Saturday, May 13, 2017

A private screening

Evening, Campers! It's Silver Cliche' with you on our third and final night at Rocky Mountain National Park.

After yesterday's blog, Mrs. C' and I went to explore RMNP a bit more. We drove the Trail Ridge Road as far as it was open -- just above 10,500 feet. That's still 2,000 below the top, but the road isn't open up there. The view was fabulous. We are running on batteries again tonight, so the pics will have to wait. Also, cell phone data is seriously limited here. Just getting connected to write this is a challenge.

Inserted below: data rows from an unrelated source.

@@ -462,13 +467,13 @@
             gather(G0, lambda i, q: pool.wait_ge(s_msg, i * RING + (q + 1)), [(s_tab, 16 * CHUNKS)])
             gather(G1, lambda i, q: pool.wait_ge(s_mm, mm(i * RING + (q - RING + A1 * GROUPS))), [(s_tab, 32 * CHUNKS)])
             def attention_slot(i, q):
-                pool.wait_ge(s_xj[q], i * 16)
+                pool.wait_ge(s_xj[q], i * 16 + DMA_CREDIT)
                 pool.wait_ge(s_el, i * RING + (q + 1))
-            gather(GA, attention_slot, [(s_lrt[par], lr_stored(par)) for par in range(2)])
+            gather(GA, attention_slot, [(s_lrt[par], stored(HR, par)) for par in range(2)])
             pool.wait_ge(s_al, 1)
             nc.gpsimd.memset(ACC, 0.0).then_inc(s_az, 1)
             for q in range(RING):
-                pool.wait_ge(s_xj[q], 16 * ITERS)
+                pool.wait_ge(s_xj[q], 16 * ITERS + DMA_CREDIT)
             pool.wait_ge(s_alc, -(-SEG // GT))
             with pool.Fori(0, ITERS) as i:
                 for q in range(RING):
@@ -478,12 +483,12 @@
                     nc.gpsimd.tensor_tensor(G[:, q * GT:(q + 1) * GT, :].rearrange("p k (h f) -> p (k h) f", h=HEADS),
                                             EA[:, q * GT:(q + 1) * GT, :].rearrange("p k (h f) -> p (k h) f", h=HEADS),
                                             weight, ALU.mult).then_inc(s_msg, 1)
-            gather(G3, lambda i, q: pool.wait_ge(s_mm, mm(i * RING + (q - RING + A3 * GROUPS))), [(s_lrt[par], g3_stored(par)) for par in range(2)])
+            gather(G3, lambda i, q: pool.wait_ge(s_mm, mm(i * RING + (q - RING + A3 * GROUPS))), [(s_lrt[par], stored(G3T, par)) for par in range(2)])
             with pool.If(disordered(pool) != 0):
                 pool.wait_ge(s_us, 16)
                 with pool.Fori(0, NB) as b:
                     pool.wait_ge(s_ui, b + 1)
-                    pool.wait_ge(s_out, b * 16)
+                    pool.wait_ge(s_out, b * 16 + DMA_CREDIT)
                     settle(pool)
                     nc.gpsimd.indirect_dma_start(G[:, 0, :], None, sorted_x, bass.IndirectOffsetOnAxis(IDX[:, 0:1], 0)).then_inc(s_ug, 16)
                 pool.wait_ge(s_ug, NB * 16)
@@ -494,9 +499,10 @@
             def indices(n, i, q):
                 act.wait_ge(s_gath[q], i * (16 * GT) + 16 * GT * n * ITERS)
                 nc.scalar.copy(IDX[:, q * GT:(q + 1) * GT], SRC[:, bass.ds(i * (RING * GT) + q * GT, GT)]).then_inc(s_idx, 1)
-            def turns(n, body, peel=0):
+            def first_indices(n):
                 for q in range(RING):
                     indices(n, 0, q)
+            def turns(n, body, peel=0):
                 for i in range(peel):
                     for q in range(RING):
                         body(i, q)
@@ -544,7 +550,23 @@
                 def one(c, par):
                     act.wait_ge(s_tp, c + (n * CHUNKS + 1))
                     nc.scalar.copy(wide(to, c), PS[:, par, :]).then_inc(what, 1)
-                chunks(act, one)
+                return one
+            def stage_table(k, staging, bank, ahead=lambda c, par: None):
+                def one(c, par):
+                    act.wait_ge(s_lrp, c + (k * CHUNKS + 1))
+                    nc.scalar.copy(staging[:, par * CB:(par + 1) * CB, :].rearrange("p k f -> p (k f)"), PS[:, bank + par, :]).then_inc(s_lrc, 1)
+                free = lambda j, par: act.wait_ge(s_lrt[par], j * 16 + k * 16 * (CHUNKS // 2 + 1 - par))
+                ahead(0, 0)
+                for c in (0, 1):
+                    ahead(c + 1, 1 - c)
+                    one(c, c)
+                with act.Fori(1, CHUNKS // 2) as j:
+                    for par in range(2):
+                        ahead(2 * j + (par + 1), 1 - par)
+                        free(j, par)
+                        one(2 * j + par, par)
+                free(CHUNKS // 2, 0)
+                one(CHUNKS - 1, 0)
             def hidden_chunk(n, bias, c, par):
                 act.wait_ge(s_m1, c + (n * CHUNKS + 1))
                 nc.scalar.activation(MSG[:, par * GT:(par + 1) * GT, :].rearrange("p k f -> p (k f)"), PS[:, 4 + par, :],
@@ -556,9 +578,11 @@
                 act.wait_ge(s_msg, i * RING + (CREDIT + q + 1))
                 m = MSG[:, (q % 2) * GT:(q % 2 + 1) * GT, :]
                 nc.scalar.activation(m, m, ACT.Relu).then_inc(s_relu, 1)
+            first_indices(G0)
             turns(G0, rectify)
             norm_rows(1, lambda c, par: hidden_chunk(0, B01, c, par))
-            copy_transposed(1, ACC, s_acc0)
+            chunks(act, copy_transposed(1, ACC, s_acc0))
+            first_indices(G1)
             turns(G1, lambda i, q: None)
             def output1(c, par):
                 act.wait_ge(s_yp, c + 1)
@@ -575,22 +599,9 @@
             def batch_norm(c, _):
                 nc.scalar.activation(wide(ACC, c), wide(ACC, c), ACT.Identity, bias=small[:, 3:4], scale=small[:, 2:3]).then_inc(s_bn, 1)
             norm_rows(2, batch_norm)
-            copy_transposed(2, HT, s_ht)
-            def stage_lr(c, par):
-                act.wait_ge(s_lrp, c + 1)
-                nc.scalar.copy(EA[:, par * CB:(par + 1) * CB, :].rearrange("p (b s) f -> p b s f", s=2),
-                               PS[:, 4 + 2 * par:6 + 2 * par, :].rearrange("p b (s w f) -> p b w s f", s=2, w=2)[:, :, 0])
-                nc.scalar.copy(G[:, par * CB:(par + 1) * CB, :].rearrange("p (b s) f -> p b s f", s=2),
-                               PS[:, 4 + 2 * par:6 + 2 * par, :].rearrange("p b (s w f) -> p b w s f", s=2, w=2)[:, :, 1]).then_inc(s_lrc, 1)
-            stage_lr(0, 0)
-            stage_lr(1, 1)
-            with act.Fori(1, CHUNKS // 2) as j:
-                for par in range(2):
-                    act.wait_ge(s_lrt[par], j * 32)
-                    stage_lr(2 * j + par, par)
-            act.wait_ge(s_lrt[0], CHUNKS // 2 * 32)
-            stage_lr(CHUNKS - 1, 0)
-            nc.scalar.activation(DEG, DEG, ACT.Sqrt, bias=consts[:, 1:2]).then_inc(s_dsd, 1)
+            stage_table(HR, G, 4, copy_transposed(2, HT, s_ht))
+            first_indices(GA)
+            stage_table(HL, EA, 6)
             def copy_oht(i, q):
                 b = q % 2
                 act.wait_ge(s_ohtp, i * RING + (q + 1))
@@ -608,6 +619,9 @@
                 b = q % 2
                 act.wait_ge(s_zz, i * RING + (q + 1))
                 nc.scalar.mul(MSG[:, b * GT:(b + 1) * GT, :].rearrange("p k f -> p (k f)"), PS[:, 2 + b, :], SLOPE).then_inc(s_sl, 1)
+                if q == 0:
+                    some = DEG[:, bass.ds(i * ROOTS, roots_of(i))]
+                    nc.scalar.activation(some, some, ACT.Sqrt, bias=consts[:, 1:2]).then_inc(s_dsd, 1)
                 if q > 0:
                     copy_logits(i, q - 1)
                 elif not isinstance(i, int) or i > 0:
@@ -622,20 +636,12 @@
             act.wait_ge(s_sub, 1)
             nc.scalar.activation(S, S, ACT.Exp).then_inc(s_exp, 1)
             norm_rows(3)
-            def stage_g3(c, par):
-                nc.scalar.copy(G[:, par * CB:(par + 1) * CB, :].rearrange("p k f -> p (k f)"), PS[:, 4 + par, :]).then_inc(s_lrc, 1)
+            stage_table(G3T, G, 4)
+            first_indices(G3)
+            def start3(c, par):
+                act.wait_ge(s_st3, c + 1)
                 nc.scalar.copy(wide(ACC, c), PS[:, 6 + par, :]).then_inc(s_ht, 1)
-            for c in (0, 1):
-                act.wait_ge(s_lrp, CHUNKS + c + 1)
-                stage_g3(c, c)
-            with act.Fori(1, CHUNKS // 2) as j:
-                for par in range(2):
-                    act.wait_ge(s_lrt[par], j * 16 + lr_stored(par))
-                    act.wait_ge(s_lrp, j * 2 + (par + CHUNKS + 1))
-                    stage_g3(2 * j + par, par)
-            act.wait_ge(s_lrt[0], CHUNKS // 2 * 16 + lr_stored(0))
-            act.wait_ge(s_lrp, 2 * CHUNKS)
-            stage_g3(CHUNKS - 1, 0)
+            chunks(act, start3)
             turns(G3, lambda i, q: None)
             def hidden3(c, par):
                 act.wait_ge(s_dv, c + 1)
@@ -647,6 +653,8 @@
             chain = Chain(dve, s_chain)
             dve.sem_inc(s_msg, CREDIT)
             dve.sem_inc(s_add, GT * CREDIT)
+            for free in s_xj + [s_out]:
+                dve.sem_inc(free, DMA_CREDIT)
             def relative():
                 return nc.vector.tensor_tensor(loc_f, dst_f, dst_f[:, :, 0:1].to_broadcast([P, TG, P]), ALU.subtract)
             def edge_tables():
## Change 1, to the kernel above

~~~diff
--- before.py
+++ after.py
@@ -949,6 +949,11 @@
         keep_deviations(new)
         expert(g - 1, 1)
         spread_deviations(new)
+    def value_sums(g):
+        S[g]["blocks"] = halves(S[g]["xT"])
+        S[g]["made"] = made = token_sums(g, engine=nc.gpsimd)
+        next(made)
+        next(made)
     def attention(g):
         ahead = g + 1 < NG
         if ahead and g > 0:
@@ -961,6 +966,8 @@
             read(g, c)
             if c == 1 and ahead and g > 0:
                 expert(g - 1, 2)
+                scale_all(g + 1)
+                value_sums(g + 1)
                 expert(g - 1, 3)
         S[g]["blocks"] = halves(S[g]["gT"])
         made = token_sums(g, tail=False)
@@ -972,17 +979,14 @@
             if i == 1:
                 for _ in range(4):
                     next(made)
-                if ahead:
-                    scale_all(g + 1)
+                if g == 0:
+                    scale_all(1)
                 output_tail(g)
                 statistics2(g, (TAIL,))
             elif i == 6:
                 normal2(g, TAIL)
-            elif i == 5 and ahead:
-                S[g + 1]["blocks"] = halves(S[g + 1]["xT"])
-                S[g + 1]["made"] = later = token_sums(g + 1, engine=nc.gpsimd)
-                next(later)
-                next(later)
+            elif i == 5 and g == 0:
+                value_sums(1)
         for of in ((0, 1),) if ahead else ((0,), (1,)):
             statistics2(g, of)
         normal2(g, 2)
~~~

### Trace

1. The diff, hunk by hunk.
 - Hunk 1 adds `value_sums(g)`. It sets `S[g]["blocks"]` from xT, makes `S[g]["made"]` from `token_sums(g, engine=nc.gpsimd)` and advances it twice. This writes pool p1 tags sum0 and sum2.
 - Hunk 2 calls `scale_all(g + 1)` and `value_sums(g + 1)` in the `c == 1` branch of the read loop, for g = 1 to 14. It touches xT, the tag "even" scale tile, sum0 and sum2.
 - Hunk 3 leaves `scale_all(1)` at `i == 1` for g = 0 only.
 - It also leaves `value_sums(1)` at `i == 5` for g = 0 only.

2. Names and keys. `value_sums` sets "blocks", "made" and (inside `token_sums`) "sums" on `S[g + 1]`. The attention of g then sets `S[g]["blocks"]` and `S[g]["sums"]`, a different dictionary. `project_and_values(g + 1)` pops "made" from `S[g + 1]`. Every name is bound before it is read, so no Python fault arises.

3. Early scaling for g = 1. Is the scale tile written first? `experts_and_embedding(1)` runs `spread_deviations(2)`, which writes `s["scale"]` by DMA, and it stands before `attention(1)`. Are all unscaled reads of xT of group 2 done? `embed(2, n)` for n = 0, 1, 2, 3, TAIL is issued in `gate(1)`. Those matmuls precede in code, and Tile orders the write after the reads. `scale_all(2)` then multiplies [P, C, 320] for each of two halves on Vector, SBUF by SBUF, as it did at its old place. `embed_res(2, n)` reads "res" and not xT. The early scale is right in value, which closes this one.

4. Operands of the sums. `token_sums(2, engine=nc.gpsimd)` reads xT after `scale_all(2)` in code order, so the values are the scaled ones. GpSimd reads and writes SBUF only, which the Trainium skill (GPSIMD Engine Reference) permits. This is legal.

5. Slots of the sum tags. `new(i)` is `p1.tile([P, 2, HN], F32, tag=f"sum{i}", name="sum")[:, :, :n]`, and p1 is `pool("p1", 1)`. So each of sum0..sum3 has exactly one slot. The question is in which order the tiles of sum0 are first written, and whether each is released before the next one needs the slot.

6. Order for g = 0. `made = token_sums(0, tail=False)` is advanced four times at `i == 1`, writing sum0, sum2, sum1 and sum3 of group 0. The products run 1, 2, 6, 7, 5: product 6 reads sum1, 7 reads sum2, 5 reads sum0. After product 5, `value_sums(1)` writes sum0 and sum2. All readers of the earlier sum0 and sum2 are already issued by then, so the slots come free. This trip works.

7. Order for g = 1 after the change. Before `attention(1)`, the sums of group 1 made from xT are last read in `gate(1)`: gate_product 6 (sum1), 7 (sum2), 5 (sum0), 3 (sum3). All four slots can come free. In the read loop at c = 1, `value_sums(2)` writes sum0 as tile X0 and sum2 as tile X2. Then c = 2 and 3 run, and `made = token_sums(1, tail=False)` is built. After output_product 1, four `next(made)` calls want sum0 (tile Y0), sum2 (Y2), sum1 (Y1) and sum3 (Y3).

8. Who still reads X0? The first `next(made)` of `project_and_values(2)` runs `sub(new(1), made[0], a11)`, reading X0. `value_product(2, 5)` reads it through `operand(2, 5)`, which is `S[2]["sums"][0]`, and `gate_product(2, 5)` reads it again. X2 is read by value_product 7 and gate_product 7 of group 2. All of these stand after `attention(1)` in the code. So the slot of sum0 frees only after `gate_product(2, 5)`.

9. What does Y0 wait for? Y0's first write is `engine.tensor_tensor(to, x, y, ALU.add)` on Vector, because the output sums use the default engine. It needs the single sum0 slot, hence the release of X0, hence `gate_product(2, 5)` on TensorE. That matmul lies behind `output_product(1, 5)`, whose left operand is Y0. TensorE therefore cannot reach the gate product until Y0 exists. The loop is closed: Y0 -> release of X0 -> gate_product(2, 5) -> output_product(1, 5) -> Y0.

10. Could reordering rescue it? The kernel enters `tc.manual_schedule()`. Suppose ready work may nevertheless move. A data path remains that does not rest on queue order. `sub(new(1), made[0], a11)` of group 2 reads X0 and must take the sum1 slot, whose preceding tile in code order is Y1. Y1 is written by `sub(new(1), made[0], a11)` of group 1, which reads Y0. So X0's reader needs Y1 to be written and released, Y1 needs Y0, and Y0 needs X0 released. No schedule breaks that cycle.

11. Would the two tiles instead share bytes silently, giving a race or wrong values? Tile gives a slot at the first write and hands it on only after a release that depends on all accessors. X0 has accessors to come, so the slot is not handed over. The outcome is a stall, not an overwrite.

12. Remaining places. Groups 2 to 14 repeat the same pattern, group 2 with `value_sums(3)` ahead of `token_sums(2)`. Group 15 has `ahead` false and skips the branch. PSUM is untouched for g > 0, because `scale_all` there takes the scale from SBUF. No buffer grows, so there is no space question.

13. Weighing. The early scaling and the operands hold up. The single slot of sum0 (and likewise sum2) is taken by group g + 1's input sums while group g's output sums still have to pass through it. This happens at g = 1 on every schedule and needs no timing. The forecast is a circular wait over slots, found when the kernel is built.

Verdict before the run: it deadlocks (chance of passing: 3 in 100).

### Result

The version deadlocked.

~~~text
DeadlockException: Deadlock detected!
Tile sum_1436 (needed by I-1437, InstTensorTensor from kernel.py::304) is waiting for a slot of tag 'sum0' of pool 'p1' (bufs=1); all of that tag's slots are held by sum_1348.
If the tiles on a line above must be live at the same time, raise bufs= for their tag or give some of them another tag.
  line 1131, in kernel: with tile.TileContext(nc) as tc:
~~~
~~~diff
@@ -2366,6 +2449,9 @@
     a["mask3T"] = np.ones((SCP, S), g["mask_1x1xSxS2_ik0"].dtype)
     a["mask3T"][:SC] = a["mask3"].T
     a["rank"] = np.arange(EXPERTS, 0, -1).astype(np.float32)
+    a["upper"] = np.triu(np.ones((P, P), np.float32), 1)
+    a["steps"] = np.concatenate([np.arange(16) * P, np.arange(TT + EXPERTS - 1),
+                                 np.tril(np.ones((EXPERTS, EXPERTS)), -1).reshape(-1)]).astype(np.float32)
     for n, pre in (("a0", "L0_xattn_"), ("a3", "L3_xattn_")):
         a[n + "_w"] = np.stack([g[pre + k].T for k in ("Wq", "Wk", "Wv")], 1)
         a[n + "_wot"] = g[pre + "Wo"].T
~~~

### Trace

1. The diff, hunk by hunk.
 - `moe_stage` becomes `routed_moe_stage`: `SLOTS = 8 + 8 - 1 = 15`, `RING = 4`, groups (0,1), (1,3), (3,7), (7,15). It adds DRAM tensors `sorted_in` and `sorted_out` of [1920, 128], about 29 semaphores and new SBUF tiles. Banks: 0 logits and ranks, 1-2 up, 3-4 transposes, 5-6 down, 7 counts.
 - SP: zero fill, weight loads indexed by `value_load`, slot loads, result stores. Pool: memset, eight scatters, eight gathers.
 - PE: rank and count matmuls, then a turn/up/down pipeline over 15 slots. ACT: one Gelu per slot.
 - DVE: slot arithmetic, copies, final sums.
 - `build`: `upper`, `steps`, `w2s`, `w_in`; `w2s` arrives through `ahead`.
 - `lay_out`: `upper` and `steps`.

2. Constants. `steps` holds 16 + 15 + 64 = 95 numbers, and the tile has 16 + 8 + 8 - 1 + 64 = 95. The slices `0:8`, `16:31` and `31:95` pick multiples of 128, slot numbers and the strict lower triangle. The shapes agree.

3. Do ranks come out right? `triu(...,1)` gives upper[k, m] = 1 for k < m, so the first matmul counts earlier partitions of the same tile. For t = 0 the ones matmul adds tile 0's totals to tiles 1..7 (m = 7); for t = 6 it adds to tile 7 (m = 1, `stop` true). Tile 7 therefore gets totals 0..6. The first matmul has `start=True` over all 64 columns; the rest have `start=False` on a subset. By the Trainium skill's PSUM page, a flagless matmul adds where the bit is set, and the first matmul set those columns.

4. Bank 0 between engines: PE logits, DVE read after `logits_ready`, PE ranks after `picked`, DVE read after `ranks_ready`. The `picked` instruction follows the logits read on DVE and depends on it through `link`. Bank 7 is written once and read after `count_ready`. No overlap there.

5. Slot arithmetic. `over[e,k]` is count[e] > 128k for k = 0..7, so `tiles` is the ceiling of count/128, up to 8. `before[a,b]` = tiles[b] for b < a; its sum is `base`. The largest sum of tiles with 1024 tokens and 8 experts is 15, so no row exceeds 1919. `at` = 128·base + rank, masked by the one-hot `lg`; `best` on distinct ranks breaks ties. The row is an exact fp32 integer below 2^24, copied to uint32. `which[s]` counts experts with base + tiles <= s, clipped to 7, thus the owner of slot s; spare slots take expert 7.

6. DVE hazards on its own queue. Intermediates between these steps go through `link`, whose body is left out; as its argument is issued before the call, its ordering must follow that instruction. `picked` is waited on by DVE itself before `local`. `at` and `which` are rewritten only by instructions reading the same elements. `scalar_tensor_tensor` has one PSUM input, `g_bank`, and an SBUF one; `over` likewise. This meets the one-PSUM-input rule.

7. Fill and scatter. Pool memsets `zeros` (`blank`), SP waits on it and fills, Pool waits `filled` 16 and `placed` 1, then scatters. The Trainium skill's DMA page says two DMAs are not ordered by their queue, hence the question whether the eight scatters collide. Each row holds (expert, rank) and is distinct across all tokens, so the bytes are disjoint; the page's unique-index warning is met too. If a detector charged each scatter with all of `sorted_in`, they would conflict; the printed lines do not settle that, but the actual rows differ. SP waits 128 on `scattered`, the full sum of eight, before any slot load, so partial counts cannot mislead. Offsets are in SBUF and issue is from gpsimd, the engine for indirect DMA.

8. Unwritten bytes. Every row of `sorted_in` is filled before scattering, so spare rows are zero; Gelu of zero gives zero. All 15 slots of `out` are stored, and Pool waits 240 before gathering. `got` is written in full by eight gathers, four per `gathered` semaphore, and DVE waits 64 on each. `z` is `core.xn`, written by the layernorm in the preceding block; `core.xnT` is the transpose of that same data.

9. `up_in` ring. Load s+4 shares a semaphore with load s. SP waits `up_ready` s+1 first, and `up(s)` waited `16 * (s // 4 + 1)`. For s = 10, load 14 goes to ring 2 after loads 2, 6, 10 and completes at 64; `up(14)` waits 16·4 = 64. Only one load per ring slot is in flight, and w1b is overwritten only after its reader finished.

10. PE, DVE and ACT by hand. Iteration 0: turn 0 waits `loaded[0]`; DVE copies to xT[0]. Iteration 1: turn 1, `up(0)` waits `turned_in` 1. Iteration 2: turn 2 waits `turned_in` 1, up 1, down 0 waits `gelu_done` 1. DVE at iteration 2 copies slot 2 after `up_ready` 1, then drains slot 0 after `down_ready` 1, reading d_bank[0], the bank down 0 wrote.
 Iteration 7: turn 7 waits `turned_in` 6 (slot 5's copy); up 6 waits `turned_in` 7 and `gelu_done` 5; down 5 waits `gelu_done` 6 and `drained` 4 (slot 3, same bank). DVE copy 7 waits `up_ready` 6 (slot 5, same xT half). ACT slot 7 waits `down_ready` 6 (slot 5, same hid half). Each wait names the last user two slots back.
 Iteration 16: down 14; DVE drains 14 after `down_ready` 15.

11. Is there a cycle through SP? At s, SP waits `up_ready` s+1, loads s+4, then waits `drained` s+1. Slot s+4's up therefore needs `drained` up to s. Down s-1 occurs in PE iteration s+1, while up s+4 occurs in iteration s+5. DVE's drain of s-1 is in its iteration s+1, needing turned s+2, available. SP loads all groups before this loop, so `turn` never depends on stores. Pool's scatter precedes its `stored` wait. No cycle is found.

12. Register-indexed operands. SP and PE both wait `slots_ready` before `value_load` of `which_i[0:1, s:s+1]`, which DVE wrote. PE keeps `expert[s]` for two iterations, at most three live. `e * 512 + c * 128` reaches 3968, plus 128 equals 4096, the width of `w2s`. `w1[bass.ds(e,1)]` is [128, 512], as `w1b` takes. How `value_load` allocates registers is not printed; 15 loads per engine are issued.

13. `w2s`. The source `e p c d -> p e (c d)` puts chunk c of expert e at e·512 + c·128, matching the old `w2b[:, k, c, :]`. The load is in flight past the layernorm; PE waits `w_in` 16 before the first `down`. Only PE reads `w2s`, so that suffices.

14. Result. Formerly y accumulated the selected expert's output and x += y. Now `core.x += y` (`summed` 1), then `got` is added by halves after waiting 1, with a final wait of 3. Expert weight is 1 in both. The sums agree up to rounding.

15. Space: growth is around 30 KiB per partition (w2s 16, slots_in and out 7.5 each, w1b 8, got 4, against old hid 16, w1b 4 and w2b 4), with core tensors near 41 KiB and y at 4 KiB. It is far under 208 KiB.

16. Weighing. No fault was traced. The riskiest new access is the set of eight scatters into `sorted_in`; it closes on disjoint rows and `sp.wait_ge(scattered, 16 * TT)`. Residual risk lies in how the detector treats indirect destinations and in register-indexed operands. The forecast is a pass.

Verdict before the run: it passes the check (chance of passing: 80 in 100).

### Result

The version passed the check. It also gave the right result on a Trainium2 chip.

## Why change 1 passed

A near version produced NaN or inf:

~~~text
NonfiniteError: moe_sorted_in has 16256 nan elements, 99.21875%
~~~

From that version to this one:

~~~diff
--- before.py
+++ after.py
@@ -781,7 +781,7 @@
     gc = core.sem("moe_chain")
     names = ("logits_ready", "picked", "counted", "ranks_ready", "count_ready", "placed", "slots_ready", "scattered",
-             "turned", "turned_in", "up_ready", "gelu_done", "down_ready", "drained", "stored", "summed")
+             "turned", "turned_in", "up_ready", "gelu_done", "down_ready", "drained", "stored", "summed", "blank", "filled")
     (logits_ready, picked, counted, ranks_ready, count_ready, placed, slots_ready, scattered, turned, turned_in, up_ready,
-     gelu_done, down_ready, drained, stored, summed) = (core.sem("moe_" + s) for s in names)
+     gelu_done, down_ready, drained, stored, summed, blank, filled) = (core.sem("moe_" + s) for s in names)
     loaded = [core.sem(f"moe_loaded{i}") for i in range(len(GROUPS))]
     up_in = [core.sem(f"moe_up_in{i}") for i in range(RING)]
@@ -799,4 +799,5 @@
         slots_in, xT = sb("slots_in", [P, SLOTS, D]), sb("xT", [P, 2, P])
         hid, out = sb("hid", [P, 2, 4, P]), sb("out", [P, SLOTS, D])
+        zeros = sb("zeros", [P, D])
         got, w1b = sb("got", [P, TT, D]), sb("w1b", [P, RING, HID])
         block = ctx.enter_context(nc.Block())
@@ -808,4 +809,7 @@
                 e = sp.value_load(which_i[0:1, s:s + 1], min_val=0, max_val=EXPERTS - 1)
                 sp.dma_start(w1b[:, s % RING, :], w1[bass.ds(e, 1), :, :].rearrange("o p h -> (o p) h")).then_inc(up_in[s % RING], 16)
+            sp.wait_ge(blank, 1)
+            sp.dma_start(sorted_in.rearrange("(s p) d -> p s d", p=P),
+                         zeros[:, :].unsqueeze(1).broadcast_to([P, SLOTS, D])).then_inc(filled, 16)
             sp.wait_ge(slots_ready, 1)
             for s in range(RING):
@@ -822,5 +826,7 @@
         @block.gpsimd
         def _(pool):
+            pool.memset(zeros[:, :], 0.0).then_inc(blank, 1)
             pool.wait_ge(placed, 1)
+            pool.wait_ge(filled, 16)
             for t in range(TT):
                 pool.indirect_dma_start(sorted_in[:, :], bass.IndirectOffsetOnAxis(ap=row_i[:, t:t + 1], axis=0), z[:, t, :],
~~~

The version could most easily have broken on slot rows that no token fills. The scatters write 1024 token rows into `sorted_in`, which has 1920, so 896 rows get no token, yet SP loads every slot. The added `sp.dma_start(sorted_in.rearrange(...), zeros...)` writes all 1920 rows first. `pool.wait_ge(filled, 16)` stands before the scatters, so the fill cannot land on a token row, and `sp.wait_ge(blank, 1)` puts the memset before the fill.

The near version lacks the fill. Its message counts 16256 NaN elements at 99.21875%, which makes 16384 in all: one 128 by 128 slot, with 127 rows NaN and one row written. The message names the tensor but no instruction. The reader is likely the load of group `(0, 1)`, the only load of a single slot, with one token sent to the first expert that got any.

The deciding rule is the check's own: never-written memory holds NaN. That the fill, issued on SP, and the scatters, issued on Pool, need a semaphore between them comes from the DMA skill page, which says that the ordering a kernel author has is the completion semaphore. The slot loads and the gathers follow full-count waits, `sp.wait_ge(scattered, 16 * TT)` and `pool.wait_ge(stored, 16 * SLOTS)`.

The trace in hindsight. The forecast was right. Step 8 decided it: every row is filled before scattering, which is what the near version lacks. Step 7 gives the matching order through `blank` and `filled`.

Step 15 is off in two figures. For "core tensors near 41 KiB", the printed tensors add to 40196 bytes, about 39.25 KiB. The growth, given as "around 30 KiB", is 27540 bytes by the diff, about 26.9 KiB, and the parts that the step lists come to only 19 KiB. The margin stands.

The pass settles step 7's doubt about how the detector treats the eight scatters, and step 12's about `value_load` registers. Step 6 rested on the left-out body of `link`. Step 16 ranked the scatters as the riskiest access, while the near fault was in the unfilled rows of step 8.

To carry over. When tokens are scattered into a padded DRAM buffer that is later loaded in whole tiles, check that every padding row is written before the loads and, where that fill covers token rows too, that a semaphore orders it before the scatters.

Sometimes the best way to enjoy a National Park is to step back from it. That's what we did today. After coffee, breakfast and a nap (camp life can be exhausting) we headed to nearby Lyons, Colorado. Having been conditioned by our initial impressions of Estes Park, we were prepared for anything in Lyons. We were pleasantly surprised. It's a smaller town than Estes Park, buts its mix of hardscrable, older, upscale, hippie, mountain presence was more balanced, more authentic and more pleasing than Estes Park. After some shopping, we ate lunch at the Farmer Girl restaurant. It's a farm to table type place with an eclectic menu. It did the trick.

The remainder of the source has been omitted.